Qualification: Master or equivalent in computer science.

Researched skills:

Curiosity and openness.
Interaction with other researchers.
Autonomous researcher.
Interests in epistemology or the methodology of sciences.
Innovative.

Doctoral school: MSTII, Université Grenoble Alpes.

Advisor: The thesis will be advised by Cássia Trojahn dos Santos (Cassia:Trojahn-dos-Santos#univ-grenoble-alpes.fr) and Maxime Collomb (maxime:colomb#ign:fr, LASTIG).

Group: The work will be carried out in the mOeX team common to INRIA & LIG. mOeX is dedicated to study knowledge evolution through adaptation. It gathers researchers which have taken an active part these past 15 years in the development of the semantic web and more specifically ontology matching and data interlinking.

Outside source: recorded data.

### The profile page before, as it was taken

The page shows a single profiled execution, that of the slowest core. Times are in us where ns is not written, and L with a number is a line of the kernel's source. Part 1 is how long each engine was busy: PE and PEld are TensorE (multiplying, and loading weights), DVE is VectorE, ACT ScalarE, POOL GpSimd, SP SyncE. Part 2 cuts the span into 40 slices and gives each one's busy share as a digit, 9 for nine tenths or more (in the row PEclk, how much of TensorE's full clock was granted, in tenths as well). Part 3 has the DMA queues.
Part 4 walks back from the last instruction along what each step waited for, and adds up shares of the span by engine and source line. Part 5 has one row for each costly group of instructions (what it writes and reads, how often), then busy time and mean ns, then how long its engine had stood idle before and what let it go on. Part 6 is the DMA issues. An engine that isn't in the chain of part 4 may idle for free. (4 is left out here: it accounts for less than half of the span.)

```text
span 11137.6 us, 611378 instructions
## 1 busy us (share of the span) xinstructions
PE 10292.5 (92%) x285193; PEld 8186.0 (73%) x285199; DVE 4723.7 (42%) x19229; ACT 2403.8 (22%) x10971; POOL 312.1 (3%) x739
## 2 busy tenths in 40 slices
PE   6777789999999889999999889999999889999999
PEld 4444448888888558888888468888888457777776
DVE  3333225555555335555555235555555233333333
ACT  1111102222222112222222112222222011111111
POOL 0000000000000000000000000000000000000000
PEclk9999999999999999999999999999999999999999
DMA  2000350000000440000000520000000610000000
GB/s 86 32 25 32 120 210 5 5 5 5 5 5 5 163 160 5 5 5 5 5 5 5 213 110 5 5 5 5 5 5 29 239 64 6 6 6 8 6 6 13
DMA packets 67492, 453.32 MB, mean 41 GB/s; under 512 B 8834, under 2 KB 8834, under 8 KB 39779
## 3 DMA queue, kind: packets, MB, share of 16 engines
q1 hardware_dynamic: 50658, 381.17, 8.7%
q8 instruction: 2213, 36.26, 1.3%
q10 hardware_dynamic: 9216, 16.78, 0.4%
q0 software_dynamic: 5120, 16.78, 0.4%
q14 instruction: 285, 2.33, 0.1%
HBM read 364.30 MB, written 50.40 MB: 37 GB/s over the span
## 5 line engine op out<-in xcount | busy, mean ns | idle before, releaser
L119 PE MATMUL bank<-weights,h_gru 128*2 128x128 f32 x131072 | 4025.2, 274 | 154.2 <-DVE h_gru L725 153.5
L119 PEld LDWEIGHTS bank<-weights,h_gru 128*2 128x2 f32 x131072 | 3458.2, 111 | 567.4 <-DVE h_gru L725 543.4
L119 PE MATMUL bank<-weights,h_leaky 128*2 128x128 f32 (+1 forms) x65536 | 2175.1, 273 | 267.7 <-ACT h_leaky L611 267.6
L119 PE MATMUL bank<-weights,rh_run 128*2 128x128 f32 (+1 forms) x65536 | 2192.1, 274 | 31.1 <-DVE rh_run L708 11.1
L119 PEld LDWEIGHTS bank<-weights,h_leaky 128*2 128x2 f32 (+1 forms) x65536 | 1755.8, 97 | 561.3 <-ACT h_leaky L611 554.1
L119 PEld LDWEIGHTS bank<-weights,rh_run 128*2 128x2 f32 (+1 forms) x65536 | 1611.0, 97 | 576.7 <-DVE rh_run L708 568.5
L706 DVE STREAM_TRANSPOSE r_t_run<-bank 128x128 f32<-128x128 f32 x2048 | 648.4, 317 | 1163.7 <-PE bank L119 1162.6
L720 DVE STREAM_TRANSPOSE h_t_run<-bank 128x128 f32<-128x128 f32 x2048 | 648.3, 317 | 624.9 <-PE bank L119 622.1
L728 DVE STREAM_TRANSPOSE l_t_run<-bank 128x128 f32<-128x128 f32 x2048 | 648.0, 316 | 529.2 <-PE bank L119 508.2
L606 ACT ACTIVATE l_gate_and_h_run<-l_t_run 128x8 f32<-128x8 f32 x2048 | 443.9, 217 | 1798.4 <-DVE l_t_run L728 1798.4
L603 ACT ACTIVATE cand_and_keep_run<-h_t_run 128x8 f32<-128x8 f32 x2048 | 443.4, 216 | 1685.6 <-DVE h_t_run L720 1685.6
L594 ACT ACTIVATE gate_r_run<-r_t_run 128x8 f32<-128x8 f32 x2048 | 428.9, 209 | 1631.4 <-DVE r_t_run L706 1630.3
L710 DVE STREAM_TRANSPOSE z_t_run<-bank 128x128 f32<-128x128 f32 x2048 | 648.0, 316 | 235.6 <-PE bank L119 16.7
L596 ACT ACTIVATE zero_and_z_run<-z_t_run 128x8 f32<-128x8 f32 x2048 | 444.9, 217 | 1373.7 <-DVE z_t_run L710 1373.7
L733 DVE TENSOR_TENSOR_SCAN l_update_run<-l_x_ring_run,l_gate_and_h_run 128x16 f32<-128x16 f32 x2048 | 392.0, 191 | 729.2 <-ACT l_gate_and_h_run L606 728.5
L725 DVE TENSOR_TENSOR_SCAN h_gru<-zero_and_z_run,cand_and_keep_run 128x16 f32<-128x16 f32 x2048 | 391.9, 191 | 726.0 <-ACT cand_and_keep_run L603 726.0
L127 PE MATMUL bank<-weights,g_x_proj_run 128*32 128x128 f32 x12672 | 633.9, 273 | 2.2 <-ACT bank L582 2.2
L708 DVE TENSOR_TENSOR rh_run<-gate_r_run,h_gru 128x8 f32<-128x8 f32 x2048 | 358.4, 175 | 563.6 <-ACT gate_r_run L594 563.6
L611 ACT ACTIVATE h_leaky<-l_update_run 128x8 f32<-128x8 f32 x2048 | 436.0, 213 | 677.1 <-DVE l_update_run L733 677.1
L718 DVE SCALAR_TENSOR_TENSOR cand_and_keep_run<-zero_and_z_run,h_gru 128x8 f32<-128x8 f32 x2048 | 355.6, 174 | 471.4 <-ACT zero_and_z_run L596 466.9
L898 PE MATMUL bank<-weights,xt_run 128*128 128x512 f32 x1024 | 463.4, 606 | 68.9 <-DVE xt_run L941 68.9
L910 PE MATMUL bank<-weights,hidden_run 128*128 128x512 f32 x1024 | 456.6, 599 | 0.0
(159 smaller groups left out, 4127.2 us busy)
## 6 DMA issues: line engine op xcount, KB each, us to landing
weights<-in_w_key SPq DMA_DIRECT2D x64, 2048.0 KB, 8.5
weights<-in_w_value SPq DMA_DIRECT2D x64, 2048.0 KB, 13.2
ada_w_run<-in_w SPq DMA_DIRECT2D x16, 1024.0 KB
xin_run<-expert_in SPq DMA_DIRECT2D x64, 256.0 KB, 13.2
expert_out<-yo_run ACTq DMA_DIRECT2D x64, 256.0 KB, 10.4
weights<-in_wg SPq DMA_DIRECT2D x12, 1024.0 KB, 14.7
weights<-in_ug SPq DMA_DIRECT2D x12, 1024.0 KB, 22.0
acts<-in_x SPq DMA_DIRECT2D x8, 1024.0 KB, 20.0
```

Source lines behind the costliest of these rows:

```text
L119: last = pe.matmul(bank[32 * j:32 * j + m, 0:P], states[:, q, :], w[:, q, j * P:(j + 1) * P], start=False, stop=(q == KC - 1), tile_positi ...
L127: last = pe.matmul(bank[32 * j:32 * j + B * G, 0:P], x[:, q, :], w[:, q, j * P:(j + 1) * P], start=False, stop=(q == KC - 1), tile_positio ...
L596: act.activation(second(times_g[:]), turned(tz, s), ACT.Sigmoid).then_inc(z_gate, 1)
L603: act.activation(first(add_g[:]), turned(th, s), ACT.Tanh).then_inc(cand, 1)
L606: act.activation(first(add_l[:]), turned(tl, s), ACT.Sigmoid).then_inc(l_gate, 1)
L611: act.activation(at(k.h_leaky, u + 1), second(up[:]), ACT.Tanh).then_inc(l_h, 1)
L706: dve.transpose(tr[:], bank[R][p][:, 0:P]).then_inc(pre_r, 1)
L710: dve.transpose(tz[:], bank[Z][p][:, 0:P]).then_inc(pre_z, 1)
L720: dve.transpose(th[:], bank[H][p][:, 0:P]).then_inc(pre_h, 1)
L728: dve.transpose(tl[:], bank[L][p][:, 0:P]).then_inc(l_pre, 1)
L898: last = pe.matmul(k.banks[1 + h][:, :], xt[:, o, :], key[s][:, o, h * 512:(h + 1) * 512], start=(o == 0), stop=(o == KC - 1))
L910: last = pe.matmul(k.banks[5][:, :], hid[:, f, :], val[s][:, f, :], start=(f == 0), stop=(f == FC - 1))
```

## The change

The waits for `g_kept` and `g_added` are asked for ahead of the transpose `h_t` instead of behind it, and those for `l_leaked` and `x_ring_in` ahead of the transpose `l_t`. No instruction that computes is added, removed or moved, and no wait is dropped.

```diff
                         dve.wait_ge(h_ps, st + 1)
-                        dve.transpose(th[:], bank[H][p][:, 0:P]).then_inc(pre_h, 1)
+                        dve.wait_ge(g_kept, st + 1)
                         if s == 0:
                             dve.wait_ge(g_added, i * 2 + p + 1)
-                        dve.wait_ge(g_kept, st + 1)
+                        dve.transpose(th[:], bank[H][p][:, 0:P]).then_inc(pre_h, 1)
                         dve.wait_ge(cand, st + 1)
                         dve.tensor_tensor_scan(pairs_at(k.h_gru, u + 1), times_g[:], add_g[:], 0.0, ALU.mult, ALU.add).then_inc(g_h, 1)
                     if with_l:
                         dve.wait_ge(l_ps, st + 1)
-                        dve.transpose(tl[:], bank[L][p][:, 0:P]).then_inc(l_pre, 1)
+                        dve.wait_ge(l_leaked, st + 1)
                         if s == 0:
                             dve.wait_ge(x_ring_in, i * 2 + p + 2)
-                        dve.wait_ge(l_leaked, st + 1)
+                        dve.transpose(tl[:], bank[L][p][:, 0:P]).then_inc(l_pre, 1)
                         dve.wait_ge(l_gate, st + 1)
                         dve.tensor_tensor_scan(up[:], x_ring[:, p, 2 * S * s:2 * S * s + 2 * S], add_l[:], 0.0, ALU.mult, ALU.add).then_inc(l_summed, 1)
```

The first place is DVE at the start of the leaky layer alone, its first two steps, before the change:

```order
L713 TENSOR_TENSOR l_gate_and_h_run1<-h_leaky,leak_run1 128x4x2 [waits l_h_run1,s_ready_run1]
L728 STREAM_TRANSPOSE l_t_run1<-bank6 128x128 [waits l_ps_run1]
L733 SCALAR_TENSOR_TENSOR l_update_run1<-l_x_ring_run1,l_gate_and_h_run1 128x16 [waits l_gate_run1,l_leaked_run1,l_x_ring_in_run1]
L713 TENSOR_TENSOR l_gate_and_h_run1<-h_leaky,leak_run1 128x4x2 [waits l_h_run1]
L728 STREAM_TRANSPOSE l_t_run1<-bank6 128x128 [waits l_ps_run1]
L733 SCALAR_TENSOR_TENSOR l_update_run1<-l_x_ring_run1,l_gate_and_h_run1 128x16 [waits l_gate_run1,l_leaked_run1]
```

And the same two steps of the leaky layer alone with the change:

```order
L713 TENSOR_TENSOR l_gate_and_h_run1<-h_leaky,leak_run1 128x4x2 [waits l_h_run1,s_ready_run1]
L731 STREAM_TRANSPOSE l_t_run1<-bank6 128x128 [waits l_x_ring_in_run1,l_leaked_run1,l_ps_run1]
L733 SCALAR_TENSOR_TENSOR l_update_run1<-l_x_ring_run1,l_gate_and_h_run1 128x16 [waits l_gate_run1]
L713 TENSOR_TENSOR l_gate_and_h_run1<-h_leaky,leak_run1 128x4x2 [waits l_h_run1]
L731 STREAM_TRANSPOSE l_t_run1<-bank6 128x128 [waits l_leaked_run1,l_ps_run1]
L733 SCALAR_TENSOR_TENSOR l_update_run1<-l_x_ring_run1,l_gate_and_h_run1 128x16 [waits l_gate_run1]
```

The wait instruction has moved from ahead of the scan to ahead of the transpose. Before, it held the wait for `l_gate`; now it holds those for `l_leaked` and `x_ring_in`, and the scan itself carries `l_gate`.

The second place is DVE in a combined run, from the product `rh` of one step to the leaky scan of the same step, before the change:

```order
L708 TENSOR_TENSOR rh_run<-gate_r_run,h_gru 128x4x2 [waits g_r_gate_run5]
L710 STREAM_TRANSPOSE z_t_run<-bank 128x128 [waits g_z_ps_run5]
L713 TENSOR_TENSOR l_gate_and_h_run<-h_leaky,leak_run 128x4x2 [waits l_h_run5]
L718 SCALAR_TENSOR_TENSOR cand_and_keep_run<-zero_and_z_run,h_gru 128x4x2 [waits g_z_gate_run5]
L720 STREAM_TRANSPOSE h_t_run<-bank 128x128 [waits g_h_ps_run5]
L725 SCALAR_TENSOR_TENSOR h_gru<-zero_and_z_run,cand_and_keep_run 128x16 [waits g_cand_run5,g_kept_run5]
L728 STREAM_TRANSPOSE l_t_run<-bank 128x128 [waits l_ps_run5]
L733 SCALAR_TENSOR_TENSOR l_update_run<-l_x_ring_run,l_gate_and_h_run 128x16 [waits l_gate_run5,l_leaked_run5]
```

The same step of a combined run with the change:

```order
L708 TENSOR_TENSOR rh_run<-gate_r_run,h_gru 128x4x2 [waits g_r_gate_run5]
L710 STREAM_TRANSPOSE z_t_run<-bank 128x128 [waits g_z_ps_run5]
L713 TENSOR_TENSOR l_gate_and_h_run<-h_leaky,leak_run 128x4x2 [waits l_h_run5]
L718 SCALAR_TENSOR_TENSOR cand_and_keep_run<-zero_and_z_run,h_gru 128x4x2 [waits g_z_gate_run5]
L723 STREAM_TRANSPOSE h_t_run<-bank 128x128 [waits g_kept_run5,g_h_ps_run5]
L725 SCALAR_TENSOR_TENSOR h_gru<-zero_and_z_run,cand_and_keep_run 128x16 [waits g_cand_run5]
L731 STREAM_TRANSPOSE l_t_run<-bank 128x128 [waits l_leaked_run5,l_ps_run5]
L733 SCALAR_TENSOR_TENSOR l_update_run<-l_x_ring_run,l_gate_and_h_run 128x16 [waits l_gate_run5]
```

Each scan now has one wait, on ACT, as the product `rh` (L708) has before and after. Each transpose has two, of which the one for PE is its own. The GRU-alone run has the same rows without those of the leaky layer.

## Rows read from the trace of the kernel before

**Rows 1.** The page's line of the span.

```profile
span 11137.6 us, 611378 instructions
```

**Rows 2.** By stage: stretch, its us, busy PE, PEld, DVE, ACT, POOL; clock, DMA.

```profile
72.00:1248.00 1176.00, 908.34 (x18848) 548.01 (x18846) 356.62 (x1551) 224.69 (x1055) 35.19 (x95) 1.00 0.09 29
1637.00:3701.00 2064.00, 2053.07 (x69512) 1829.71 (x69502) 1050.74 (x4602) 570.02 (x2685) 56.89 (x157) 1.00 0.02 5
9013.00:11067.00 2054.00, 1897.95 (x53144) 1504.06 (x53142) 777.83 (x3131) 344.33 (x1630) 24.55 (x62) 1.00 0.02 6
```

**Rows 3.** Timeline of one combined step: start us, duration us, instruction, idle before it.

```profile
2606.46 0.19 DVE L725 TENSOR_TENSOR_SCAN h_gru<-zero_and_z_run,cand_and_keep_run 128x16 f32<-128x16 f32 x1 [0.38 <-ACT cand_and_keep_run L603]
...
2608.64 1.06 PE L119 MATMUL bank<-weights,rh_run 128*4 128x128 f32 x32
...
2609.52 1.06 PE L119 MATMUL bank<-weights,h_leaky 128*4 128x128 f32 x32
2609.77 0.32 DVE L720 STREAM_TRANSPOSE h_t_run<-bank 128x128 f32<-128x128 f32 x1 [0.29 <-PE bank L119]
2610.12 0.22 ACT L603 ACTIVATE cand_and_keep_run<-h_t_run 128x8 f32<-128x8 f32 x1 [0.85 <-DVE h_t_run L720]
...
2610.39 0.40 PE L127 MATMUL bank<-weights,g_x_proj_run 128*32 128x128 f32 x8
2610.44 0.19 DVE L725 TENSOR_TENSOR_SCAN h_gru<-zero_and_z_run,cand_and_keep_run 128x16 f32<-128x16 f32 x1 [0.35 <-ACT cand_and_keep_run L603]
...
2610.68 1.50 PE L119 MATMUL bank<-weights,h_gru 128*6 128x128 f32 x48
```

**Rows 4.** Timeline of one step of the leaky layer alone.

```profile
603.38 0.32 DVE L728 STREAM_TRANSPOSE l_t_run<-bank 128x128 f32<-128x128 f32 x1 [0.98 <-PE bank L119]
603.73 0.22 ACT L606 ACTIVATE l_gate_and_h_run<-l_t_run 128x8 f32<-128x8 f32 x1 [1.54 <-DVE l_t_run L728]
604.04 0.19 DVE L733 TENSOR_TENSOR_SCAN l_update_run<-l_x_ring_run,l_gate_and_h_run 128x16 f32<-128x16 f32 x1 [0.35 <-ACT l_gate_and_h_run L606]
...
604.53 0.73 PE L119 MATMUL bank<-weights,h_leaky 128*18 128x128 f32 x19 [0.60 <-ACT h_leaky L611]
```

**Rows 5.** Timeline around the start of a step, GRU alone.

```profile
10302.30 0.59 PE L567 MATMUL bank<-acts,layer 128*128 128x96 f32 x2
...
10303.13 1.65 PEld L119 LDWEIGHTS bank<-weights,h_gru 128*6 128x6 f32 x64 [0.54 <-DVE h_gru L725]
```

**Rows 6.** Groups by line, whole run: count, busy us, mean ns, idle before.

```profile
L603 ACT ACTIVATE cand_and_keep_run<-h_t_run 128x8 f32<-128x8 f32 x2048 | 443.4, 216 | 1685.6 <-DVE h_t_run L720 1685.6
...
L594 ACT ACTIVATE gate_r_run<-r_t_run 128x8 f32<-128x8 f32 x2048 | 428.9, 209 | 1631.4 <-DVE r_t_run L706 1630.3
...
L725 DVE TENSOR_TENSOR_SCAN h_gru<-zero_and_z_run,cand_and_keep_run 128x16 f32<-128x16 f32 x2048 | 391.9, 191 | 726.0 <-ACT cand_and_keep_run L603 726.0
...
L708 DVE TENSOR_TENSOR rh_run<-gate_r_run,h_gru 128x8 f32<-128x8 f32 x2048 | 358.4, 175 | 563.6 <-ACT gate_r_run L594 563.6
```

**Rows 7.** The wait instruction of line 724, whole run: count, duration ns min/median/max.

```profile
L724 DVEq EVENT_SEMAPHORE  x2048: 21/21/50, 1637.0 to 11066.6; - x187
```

Place of work: The position is located at INRIA Montbonnot (near Grenoble) a main computer science research lab, in a stimulating research environment.

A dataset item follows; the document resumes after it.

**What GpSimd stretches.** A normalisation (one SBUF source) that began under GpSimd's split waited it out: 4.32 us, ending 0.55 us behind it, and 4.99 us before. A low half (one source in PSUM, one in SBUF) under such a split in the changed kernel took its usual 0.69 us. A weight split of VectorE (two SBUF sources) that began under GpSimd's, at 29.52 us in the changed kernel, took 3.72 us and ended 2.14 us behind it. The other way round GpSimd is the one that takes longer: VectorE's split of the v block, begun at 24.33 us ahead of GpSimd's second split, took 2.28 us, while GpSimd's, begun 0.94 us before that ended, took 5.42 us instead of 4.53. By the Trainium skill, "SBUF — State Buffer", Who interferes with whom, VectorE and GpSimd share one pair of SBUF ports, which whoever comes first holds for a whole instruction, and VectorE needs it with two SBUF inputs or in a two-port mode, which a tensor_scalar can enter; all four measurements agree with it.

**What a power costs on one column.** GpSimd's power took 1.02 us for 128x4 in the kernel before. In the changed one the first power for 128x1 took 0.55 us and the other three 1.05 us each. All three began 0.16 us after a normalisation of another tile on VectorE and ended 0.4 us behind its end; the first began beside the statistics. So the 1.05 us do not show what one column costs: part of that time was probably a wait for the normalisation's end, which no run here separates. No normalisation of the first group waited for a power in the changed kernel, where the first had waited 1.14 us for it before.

Hiring date: October 2026.

Funding and employer: The project is funded by the JUNN projet. The employer will be INRIA; the candidate will be subject to ZRR clearance.

Duration: 36 months

Deadline: as soon as possible.

Contact: For further information, contact us.

Procedure: Contact us and apply to offer 2026-10110. See also here.

File: Provide Vitæ, motivation letter and references. It is very good if you can provide a Master report and we will ask for your marks in Master, so if you have them, you can join them.